> _Work instructions_
Which lines mention "mult"? Show each one from the listing.

---------------

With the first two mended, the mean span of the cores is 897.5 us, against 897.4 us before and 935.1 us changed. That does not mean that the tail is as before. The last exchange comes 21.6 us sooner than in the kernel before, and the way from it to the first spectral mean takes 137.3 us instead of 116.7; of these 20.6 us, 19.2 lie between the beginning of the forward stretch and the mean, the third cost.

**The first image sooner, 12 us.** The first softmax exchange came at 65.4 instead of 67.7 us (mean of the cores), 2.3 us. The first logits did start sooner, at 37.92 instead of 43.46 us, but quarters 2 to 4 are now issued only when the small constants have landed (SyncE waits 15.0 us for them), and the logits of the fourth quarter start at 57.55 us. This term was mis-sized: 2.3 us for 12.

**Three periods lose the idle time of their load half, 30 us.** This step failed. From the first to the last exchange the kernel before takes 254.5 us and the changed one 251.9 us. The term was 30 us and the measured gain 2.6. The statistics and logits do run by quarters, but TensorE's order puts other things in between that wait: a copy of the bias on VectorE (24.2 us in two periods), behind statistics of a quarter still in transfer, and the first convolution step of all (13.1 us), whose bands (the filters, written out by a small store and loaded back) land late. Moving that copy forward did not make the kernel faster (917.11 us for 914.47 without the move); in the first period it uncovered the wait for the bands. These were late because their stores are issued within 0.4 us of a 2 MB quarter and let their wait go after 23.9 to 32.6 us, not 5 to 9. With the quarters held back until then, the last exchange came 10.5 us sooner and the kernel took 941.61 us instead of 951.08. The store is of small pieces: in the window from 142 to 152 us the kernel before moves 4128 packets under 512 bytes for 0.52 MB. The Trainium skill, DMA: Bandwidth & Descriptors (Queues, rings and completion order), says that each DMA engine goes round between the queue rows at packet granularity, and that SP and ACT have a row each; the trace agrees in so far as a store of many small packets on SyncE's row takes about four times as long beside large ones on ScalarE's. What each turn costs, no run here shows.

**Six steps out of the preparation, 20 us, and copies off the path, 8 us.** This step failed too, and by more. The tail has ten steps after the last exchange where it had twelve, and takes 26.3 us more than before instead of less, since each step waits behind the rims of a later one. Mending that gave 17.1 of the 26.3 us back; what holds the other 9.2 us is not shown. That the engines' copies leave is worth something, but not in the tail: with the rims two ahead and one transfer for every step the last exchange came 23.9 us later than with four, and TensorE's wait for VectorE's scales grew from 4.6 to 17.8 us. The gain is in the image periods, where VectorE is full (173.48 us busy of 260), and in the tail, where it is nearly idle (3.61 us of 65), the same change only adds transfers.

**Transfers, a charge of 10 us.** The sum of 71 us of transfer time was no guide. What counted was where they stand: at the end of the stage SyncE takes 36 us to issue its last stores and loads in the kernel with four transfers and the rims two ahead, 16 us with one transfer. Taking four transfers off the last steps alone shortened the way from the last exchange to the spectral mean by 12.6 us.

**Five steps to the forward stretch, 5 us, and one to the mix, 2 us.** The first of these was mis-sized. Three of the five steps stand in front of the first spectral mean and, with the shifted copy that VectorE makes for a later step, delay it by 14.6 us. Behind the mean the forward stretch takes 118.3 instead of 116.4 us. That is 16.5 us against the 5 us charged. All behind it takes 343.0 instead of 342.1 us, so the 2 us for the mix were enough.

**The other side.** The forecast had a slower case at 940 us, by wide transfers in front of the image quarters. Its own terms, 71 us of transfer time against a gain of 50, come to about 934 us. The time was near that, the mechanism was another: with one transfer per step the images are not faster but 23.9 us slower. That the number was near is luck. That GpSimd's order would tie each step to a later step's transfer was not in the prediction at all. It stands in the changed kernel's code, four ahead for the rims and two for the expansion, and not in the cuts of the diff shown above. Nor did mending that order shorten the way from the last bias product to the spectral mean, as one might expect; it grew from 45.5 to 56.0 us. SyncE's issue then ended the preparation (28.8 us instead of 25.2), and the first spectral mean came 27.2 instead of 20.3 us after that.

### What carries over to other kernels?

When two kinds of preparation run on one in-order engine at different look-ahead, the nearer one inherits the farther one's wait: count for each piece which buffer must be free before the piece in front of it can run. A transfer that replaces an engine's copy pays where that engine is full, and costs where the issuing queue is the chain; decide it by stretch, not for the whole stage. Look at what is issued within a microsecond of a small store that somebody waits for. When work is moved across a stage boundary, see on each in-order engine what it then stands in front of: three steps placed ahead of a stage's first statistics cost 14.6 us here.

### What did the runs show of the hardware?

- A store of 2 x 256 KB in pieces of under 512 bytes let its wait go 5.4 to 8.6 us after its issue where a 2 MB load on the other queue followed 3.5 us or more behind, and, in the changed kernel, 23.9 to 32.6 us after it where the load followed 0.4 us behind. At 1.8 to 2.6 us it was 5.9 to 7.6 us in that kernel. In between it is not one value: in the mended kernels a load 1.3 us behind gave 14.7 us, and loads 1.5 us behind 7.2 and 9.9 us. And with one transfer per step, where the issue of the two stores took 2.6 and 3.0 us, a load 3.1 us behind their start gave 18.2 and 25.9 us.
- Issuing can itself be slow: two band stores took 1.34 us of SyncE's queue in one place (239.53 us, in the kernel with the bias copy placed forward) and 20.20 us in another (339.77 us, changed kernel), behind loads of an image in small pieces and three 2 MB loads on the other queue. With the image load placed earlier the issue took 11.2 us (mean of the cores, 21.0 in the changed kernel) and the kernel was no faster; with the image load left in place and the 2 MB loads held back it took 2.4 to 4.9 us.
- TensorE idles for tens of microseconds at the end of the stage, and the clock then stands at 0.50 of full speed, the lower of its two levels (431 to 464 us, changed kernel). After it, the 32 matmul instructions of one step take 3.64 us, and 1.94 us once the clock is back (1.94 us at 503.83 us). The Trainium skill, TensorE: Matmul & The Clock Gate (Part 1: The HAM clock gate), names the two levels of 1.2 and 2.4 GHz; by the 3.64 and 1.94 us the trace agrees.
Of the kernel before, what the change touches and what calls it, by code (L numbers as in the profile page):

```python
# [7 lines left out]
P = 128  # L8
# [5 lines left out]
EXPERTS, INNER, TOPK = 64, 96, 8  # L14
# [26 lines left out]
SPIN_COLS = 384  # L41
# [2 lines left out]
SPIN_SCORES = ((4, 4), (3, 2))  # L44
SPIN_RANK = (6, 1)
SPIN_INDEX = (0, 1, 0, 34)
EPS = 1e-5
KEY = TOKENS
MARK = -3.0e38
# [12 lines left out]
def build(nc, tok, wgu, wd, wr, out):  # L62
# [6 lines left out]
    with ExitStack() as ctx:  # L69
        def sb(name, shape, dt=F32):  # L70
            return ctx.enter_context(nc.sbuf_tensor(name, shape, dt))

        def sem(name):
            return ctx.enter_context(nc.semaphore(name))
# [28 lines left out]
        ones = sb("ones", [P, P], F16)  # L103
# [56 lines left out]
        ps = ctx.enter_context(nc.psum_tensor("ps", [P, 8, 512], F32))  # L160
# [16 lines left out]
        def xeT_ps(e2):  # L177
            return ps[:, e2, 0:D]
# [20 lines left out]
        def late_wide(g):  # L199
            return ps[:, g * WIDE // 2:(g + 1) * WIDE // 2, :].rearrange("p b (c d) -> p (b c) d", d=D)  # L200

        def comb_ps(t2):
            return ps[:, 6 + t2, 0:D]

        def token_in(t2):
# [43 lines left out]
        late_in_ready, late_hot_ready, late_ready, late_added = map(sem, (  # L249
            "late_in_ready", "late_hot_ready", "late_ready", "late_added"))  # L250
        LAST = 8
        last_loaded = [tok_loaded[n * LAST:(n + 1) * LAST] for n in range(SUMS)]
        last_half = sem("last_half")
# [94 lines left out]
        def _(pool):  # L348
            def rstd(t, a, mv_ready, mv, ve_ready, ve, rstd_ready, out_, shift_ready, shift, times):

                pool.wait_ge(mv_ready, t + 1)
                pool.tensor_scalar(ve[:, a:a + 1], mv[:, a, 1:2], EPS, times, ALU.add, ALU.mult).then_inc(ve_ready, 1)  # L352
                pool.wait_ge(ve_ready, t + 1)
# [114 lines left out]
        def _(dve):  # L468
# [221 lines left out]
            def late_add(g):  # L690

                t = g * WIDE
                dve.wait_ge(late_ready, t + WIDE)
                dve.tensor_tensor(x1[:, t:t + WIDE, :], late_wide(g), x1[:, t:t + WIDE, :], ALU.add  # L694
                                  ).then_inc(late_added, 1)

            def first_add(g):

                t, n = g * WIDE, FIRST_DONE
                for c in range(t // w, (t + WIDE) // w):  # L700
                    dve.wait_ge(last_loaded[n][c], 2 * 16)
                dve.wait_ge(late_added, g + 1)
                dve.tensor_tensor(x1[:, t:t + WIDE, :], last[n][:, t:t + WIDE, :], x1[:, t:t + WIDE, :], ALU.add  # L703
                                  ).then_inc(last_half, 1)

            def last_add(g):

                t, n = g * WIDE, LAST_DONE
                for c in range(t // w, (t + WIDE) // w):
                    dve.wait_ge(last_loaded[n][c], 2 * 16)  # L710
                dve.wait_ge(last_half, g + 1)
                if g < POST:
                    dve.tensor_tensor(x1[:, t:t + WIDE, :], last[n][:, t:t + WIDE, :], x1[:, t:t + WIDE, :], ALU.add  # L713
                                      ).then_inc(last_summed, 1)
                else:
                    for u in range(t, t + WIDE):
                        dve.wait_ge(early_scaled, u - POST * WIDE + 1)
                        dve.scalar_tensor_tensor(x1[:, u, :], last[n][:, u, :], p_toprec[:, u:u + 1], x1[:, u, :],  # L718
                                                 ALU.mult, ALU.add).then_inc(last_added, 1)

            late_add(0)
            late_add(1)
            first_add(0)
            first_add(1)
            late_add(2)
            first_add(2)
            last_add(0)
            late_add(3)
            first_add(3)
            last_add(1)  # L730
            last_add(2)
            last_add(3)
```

---------------

> _Written response_
                pool.tensor_scalar(ve[:, a:a + 1], mv[:, a, 1:2], EPS, times, ALU.add, ALU.mult).then_inc(ve_ready, 1)  # L352
                                                 ALU.mult, ALU.add).then_inc(last_added, 1)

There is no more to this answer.